I just read through a wiki article (submitted by fakewookie in
What I Learned Today thread) and noted every word from the first paragraph that was unknown to me. Here is their list along with JDIC "Popular" qualification and their respective Google numbers (in that particular form and only on .jp domains). I didn't add their meaning (so you can check yourself how many would you know) but its also a factor when building/choosing vocabulary.

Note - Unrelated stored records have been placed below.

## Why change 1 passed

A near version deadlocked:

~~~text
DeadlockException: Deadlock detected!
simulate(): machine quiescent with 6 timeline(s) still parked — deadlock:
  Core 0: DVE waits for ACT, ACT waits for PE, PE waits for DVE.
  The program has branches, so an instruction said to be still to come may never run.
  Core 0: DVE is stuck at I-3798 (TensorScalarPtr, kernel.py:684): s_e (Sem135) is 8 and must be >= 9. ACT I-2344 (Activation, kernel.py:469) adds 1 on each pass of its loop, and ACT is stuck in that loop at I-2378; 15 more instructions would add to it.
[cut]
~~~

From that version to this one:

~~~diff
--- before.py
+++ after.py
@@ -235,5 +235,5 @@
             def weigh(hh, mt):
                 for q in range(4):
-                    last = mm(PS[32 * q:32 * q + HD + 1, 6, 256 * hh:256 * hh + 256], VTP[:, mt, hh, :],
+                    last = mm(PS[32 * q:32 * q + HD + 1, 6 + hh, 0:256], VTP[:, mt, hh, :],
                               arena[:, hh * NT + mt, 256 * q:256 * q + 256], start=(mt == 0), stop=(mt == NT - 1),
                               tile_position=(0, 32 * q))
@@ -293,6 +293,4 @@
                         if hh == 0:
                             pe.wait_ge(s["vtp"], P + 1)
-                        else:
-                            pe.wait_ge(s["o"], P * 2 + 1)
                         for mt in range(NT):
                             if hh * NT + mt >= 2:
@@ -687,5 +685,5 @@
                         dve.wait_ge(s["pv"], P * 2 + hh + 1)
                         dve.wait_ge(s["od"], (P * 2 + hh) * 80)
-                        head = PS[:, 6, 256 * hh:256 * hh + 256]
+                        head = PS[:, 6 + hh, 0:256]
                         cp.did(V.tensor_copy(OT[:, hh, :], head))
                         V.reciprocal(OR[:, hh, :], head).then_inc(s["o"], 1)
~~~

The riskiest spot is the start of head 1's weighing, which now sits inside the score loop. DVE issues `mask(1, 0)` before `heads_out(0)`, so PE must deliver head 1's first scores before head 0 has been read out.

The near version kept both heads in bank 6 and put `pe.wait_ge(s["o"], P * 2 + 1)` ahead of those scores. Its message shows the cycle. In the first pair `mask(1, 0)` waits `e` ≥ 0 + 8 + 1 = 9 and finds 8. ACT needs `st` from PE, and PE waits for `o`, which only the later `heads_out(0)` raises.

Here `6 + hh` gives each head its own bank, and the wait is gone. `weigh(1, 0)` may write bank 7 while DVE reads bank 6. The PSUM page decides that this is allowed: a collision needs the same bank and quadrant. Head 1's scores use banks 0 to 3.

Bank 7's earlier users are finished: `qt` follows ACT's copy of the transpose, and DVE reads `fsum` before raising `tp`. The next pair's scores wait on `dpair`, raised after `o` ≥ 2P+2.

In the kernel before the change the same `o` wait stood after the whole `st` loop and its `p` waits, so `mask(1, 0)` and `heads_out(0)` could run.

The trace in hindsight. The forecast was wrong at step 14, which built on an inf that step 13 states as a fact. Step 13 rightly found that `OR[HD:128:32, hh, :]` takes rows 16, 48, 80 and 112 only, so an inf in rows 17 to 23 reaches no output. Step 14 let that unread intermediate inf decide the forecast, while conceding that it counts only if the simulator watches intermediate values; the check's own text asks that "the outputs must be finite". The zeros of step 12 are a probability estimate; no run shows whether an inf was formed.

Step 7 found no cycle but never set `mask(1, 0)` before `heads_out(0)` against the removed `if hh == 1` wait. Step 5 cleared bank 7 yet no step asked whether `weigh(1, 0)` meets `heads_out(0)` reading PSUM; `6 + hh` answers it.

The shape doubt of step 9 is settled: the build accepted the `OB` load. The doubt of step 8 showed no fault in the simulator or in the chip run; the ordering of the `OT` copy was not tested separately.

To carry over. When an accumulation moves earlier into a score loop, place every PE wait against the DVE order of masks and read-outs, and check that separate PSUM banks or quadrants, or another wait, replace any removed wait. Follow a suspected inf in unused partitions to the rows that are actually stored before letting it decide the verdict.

How should I judge which are worth adding/remembering while keeping the process fairly simple and quick? How do you approach this problem? Note that until now I added almost every word I had encountered and didn't exclude any based on (P)/Google/meaning but I don't know if its a good strategy and isn't hindering my performance in acquiring basic fluency.

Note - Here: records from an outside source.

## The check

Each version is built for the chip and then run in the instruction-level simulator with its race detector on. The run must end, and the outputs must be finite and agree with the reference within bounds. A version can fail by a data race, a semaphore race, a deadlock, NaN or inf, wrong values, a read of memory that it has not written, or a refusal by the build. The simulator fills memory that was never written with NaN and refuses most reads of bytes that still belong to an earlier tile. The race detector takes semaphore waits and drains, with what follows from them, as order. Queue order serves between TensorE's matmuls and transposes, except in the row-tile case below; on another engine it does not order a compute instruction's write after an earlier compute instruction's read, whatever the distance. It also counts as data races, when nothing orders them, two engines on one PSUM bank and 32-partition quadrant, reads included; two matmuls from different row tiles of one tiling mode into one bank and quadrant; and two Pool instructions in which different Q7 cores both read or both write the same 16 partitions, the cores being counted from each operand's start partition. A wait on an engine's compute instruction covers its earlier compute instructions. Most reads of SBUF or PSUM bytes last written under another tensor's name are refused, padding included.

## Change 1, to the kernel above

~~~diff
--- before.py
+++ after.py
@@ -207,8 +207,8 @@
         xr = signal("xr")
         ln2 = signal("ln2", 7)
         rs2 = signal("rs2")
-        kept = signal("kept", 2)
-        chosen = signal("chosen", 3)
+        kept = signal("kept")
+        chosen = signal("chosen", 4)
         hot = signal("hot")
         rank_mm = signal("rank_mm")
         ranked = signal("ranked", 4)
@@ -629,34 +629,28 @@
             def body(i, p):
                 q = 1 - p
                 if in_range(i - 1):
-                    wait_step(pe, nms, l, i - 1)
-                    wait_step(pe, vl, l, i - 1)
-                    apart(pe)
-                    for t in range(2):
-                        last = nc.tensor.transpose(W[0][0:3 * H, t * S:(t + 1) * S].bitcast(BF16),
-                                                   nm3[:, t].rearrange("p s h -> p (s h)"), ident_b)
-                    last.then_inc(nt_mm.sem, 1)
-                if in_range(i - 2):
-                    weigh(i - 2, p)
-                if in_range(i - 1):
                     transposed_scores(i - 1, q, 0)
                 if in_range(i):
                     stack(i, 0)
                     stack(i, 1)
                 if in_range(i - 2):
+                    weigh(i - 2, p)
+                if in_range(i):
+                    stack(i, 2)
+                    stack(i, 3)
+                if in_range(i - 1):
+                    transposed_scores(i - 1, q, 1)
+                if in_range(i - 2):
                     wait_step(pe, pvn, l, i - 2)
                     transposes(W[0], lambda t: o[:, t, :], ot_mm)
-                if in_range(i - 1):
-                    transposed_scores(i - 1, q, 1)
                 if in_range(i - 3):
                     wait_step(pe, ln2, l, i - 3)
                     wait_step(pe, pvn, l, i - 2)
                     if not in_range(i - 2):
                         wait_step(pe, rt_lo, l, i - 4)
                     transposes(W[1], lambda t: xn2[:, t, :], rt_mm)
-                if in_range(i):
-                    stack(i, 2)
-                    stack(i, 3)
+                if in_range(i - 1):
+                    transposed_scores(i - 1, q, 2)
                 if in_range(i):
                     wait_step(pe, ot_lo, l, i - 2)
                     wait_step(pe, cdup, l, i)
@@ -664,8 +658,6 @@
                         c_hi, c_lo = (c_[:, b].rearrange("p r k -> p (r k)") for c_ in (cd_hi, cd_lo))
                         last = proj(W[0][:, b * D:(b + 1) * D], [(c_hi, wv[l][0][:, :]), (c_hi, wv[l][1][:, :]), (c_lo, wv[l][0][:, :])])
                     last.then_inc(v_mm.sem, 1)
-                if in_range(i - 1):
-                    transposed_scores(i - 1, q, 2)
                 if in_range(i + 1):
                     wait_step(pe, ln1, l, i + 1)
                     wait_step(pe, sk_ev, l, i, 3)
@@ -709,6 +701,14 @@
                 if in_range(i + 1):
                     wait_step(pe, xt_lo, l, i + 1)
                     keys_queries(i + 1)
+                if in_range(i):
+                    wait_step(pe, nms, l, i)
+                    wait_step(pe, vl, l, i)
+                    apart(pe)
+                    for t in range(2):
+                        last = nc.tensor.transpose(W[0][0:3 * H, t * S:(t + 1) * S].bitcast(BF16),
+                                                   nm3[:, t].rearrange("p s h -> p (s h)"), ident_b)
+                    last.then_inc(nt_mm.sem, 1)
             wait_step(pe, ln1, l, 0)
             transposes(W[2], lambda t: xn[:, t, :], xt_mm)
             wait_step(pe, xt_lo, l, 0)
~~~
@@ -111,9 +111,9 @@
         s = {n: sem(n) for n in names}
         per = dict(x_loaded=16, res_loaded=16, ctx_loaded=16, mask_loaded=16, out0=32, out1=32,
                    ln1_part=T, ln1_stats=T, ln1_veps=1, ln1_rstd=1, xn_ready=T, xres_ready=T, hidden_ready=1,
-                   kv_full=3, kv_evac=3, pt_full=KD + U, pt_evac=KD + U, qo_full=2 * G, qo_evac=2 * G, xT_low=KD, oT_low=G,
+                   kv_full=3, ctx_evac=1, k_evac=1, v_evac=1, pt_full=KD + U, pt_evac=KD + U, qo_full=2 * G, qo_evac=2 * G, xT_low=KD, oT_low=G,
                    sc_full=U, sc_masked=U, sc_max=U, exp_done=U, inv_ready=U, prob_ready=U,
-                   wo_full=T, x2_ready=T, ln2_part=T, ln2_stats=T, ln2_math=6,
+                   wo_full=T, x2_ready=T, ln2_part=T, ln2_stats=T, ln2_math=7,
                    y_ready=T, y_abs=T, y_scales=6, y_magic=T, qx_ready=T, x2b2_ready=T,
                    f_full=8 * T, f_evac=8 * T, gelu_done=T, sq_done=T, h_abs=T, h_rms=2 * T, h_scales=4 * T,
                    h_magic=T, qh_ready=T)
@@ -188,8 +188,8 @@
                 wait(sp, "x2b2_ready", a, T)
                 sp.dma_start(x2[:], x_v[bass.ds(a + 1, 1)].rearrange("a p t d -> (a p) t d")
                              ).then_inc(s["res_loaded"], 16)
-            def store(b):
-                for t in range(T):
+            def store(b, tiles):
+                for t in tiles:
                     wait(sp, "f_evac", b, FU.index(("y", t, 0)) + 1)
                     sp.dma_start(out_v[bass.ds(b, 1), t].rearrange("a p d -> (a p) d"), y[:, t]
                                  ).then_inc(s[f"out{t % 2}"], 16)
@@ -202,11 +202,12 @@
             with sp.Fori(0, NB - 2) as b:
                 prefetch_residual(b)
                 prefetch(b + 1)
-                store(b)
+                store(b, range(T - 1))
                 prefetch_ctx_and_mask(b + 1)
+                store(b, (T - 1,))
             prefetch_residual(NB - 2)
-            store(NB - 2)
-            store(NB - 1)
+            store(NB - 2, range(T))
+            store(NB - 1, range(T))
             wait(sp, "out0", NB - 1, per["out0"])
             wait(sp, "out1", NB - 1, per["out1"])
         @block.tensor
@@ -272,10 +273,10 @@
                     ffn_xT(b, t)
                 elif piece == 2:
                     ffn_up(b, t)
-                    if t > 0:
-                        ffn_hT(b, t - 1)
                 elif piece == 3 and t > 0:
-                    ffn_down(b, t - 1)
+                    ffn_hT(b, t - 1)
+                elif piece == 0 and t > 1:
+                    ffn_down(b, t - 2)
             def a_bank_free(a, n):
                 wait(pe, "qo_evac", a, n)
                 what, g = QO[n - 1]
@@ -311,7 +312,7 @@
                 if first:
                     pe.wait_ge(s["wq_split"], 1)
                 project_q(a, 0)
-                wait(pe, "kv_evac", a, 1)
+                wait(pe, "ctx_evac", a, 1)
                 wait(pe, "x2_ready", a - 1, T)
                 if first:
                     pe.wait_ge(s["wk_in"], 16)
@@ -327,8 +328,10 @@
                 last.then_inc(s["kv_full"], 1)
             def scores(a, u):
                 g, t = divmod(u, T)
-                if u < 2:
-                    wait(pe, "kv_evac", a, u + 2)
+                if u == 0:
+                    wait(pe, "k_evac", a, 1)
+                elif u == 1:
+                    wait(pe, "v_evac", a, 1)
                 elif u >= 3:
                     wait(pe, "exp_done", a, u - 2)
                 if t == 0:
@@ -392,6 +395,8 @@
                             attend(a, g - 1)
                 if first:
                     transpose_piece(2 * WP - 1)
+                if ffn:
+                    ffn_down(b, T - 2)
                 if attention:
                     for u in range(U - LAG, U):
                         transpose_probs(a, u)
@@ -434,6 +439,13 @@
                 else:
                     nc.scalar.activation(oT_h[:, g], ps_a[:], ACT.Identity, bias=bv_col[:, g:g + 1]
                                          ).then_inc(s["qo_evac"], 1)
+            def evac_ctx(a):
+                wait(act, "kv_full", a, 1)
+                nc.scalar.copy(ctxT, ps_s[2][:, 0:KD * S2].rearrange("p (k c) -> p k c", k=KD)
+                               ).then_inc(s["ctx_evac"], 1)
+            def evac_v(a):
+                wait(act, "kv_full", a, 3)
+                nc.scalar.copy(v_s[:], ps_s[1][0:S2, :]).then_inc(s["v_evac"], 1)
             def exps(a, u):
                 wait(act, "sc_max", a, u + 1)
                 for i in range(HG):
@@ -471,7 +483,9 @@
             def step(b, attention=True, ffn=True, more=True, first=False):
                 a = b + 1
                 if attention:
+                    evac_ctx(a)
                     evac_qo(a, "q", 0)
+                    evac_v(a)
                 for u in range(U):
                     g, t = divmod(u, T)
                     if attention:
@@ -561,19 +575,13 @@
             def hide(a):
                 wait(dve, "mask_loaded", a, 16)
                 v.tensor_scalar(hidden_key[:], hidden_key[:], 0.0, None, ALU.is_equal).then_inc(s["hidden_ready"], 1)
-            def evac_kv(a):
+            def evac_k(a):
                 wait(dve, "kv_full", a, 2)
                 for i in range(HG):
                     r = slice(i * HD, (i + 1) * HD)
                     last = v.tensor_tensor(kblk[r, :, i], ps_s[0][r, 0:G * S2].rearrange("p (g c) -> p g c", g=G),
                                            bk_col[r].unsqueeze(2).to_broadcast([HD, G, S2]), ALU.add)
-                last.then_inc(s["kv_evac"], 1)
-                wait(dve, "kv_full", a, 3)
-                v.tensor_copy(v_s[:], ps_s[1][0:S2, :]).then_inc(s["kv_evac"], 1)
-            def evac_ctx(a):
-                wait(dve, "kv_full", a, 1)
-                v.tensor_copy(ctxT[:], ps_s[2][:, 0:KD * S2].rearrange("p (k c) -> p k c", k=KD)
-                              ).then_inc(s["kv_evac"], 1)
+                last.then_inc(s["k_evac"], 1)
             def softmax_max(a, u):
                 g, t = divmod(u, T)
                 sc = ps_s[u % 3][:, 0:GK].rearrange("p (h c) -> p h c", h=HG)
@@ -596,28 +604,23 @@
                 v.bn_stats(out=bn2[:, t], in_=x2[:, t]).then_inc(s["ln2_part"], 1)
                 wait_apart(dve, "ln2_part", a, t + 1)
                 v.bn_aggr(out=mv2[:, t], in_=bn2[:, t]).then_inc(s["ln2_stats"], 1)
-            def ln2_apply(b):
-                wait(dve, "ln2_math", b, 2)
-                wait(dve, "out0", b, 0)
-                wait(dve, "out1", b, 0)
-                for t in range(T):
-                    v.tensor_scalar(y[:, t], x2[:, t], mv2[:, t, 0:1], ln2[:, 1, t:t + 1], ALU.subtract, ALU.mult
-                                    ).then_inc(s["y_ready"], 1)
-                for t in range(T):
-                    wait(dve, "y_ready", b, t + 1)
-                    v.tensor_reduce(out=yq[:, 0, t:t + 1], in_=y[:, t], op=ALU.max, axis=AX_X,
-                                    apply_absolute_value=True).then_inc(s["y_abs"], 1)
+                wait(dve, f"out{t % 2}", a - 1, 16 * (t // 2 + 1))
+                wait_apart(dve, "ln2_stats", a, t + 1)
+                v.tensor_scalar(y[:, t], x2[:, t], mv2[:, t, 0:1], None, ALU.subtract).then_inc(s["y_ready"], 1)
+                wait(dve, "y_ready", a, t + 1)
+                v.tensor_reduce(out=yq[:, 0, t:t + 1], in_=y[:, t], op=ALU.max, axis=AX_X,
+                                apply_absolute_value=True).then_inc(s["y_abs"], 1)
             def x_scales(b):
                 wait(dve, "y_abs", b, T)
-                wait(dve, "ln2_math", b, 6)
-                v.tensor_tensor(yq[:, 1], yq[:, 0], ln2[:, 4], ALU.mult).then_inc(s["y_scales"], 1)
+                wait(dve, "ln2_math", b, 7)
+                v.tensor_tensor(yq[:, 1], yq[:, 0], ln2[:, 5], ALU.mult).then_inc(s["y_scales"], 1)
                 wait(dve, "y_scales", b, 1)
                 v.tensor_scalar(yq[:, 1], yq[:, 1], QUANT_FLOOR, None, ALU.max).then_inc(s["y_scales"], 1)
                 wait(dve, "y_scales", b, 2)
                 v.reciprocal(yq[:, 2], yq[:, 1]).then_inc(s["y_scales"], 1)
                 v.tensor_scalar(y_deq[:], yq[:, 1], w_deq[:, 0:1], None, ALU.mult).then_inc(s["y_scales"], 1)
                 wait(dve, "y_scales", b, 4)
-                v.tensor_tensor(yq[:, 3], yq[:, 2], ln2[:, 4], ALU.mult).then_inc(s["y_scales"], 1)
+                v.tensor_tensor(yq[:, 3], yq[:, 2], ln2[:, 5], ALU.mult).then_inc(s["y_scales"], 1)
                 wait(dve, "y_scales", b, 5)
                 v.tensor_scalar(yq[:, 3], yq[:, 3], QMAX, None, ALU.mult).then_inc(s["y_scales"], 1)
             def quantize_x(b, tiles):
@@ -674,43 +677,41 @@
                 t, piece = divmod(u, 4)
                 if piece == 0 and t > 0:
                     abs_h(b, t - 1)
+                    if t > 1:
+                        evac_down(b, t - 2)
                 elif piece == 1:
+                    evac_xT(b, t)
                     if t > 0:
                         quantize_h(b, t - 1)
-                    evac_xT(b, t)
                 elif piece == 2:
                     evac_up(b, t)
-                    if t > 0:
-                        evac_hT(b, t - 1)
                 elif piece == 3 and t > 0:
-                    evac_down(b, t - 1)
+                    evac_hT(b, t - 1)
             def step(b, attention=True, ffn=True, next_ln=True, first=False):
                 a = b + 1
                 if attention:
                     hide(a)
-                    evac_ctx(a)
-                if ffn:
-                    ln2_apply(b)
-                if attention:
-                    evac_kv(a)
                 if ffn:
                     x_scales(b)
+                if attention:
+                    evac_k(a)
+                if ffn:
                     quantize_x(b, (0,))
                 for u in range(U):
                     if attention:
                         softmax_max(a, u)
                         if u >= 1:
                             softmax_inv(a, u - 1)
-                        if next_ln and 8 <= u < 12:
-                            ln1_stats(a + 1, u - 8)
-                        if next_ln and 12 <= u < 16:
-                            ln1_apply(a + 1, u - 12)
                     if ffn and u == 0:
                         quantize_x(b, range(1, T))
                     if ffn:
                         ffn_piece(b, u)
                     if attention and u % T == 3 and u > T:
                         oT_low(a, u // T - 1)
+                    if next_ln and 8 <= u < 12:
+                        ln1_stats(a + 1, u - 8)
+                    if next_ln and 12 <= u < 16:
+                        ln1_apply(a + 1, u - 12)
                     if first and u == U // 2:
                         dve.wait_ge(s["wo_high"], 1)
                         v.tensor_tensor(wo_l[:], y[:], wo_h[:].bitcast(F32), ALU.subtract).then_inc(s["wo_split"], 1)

There are supposedly around 20k words in (P) and they account for 23 out of 33 words on this list, so if I were to exclude based on (P) I wouldn't know 10 words in this short paragraph. That could be enough to understand this article but it doesn't mean the same goes for anything that is written using specific terms (here its a lot about Emperors, eras and newspapers/publishing).
Google count also isn't a good measure (compounds+different readings+differences between spoken&written language) but its a valuable variable nonetheless.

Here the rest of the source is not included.